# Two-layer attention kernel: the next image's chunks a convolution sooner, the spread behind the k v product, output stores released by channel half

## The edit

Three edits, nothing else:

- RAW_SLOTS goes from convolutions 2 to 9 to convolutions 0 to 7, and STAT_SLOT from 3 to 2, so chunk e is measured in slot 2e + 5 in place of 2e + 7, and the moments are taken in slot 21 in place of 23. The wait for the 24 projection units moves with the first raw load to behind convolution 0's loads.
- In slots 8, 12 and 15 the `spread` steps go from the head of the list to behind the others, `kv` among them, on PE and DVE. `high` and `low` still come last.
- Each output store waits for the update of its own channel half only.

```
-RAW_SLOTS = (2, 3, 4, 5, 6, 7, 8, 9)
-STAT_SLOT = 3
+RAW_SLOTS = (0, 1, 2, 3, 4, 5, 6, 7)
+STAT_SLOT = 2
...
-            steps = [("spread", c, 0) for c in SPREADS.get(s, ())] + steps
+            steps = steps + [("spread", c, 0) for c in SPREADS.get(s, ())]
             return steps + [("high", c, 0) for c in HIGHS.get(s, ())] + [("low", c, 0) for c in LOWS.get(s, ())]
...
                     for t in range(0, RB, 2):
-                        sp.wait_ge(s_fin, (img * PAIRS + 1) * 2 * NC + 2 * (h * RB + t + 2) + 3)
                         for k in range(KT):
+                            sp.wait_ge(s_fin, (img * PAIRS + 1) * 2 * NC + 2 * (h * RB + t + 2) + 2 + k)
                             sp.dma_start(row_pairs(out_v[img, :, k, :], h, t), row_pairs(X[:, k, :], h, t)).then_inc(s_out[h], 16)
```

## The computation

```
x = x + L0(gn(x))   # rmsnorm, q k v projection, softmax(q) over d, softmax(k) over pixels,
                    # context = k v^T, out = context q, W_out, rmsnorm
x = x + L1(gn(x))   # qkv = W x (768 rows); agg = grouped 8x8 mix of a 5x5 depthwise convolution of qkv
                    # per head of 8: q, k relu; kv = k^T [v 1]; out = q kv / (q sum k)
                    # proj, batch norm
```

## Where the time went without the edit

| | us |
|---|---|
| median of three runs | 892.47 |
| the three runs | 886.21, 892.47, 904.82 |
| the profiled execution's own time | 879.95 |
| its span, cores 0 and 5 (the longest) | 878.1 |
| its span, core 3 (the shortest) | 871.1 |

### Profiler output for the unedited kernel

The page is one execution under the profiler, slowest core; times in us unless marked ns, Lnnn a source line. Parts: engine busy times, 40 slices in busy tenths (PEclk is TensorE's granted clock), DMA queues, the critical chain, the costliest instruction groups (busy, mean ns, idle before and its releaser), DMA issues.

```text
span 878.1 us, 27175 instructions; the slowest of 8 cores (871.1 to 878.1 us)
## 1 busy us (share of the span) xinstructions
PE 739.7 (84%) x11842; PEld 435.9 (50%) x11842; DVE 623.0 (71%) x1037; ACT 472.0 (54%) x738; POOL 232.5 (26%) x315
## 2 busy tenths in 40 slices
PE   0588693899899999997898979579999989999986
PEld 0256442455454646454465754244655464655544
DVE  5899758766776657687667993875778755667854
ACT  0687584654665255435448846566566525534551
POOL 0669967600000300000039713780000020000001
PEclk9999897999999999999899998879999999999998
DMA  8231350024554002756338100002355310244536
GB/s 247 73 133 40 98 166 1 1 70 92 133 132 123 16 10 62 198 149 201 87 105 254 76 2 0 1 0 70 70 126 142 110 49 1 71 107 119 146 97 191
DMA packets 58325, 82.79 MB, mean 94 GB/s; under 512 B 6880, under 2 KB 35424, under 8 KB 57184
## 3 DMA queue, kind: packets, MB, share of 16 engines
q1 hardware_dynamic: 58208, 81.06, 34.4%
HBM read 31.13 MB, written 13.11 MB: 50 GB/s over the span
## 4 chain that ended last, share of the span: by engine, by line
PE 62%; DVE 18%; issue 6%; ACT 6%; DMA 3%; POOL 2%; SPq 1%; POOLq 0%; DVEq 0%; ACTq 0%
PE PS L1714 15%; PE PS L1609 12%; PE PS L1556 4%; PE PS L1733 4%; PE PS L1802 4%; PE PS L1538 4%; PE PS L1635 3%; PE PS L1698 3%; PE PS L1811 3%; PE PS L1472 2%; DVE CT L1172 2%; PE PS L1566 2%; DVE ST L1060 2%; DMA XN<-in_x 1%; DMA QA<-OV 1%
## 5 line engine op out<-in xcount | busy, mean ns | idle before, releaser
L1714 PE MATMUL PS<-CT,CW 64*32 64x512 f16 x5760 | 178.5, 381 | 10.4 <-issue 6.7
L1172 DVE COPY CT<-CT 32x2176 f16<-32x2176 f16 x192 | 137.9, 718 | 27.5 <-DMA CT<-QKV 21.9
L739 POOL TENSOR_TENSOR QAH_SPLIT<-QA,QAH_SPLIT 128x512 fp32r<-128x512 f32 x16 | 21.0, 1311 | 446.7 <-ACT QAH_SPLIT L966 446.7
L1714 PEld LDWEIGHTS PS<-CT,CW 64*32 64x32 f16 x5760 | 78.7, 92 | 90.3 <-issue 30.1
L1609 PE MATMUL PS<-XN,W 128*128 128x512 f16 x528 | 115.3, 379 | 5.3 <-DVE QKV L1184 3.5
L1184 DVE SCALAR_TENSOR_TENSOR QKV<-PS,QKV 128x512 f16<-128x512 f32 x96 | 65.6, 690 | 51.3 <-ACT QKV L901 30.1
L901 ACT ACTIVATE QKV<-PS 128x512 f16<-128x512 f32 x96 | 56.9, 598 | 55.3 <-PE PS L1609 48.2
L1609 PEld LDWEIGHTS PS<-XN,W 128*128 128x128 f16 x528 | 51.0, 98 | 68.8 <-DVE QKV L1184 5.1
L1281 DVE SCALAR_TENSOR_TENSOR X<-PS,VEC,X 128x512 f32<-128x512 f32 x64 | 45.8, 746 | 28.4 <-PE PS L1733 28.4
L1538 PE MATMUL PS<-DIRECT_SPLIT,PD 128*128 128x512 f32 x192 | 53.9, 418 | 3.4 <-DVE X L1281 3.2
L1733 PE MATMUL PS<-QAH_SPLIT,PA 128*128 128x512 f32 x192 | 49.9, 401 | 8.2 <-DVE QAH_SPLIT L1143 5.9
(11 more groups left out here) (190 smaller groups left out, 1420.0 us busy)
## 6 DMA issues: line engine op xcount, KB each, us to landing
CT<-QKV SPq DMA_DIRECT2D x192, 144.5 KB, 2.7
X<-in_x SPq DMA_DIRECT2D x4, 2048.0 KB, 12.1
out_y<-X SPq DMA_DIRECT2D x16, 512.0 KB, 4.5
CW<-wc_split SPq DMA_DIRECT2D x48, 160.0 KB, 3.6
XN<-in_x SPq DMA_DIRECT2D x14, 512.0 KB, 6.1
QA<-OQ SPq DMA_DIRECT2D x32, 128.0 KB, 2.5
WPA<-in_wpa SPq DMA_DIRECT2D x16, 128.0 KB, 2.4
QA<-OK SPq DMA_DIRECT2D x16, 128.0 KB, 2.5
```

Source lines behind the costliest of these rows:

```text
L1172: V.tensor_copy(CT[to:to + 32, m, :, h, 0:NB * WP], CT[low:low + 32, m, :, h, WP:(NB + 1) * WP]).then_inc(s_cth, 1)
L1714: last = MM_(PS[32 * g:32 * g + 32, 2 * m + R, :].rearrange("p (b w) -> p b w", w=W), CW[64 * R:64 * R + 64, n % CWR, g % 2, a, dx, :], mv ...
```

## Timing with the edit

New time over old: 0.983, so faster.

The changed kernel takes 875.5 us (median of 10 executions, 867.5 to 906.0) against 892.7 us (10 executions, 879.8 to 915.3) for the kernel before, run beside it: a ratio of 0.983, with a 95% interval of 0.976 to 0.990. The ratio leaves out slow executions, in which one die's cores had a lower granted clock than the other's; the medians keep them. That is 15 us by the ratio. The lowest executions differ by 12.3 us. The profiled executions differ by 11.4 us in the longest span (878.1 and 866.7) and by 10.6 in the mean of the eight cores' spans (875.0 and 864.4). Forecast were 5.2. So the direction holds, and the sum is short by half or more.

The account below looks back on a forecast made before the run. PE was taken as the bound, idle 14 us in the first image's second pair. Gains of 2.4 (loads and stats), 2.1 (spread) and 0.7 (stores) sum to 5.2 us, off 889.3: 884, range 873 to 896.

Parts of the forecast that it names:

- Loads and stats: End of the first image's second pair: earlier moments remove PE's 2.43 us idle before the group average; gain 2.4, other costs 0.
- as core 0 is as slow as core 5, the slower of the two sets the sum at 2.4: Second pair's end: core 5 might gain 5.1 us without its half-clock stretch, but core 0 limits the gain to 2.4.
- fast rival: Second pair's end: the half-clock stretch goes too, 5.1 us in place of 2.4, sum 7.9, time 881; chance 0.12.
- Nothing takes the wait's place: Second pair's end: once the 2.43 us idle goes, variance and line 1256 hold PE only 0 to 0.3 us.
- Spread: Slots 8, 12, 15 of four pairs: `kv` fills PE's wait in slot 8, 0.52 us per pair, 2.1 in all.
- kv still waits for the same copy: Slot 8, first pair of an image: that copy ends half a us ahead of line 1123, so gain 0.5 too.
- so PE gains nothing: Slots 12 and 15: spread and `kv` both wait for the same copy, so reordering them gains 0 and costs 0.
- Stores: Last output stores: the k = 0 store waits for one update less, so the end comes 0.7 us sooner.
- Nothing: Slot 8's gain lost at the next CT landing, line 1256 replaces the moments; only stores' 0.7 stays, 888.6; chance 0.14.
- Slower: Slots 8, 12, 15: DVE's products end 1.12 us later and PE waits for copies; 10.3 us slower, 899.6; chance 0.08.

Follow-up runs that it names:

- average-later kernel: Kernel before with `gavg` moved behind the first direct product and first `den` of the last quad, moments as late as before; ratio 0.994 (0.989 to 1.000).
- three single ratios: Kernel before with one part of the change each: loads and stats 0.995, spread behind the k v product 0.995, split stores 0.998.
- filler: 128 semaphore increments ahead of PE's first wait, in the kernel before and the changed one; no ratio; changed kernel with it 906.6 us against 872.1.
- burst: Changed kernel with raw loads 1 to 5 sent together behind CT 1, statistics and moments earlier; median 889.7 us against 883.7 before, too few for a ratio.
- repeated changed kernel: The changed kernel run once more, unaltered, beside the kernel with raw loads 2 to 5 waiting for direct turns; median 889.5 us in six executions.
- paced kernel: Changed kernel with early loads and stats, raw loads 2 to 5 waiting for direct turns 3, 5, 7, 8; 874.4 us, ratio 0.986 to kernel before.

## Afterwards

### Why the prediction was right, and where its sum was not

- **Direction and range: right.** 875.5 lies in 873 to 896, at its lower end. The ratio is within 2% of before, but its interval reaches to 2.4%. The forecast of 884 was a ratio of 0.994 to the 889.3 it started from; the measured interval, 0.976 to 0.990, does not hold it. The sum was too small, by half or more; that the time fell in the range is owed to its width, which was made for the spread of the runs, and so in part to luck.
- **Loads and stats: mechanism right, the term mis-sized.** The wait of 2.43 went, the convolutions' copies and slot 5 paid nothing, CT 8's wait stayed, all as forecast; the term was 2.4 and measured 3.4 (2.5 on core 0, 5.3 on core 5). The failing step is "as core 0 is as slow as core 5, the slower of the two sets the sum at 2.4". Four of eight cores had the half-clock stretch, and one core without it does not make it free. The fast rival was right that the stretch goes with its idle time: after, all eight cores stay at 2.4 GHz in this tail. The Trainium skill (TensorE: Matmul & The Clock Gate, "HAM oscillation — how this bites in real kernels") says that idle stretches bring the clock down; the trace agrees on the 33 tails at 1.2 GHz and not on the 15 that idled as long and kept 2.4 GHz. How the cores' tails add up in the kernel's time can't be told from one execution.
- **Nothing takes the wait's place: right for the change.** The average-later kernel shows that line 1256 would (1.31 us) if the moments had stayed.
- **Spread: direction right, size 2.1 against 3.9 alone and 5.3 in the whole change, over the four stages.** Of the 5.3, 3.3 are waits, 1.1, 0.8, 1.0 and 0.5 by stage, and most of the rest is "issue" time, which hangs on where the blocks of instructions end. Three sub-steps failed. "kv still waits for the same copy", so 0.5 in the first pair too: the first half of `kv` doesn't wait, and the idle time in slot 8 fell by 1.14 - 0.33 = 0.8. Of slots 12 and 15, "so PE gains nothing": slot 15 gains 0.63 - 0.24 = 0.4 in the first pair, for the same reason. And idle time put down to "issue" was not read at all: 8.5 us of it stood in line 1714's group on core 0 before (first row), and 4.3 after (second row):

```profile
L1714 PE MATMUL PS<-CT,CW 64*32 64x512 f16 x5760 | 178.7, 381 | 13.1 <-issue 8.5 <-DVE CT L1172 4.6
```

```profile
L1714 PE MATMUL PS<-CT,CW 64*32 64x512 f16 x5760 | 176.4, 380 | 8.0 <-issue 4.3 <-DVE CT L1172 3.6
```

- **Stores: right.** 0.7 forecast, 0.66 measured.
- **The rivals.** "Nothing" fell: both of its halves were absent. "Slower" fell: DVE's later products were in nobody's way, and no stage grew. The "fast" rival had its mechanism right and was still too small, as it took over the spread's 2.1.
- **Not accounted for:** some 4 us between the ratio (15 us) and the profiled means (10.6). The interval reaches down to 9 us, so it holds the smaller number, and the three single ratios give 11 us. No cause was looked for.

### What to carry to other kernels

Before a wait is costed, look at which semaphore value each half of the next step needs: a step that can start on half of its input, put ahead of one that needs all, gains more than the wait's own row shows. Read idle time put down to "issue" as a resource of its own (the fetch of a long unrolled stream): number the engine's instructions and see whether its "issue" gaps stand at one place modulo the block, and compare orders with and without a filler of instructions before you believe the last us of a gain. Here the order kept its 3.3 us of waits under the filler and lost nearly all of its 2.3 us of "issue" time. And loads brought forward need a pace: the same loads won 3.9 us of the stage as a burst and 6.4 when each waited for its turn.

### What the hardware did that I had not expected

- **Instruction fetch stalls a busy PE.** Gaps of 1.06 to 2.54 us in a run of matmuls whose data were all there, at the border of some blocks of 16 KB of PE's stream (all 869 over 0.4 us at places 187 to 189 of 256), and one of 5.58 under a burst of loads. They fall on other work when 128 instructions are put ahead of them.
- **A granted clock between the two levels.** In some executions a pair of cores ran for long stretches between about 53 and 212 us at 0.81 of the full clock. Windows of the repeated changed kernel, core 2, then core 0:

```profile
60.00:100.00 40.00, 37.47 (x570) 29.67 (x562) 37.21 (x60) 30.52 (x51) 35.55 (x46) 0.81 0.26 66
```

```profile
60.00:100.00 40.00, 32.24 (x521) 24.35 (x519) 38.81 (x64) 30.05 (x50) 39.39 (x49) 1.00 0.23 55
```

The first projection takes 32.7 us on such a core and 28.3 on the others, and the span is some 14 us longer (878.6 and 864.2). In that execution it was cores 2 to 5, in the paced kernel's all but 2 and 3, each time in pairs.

# Problem to solve
Repeat only the lines above, from the first line of the entries through the line that contains "Three edits, nothing", including both ends.

# Reply to the exercise
# Two-layer attention kernel: the next image's chunks a convolution sooner, the spread behind the k v product, output stores released by channel half

## The edit

Three edits, nothing else:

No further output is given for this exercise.